Spot each line in the data below containing "after" and copy it.

* Source material
-*-

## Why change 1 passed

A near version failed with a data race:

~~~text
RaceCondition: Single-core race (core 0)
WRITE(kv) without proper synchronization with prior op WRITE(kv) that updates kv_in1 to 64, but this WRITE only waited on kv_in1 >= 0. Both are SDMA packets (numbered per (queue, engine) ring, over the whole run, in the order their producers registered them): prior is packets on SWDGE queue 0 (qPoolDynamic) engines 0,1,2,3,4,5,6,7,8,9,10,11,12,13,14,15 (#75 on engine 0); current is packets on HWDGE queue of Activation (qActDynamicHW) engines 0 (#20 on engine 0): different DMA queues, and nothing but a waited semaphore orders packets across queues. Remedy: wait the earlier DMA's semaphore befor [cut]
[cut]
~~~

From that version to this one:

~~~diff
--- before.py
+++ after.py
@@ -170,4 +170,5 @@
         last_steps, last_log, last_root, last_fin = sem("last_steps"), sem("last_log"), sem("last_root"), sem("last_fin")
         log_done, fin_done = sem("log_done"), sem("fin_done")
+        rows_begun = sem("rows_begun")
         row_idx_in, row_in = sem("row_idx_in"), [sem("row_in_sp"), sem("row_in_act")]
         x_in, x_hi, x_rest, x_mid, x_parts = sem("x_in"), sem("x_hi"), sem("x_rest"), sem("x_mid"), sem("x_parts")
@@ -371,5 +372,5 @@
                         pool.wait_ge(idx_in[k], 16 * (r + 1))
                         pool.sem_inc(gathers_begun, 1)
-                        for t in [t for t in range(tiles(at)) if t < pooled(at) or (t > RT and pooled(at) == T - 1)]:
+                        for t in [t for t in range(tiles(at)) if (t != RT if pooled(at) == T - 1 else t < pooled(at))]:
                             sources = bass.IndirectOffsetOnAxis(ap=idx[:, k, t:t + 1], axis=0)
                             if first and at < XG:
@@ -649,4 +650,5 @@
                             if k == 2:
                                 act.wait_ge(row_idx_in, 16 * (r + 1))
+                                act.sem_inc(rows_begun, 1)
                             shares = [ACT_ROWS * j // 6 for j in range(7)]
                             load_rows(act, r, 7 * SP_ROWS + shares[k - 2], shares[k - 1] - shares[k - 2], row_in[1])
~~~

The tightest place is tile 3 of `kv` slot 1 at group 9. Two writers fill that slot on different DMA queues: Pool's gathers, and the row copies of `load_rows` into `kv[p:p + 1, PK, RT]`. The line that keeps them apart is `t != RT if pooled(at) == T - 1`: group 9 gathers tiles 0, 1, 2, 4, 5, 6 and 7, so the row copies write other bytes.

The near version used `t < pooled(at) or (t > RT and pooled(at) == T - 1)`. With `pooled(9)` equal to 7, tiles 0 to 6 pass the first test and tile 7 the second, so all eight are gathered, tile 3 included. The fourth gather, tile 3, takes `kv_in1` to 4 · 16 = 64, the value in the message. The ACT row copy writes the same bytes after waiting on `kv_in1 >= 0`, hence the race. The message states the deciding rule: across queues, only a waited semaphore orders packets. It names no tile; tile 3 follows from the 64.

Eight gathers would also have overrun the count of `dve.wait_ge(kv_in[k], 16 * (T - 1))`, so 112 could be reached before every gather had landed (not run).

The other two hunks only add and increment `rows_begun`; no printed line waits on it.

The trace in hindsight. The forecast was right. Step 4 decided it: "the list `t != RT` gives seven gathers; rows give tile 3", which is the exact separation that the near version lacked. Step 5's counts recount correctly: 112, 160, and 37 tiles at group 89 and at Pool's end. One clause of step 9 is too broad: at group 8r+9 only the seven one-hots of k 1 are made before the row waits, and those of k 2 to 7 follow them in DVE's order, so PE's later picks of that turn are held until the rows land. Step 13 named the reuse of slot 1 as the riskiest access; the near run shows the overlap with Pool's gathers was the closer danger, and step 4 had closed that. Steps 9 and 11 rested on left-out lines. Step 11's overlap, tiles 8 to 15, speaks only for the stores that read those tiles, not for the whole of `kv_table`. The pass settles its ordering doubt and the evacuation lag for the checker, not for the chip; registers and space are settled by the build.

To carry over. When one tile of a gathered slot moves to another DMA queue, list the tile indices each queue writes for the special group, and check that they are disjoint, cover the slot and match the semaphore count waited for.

-*-

* Your solution
+++ after.py
The near version used `t < pooled(at) or (t > RT and pooled(at) == T - 1)`. With `pooled(9)` equal to 7, tiles 0 to 6 pass the first test and tile 7 the second, so all eight are gathered, tile 3 included. The fourth gather, tile 3, takes `kv_in1` to 4 · 16 = 64, the value in the message. The ACT row copy writes the same bytes after waiting on `kv_in1 >= 0`, hence the race. The message states the deciding rule: across queues, only a waited semaphore orders packets. It names no tile; tile 3 follows from the 64.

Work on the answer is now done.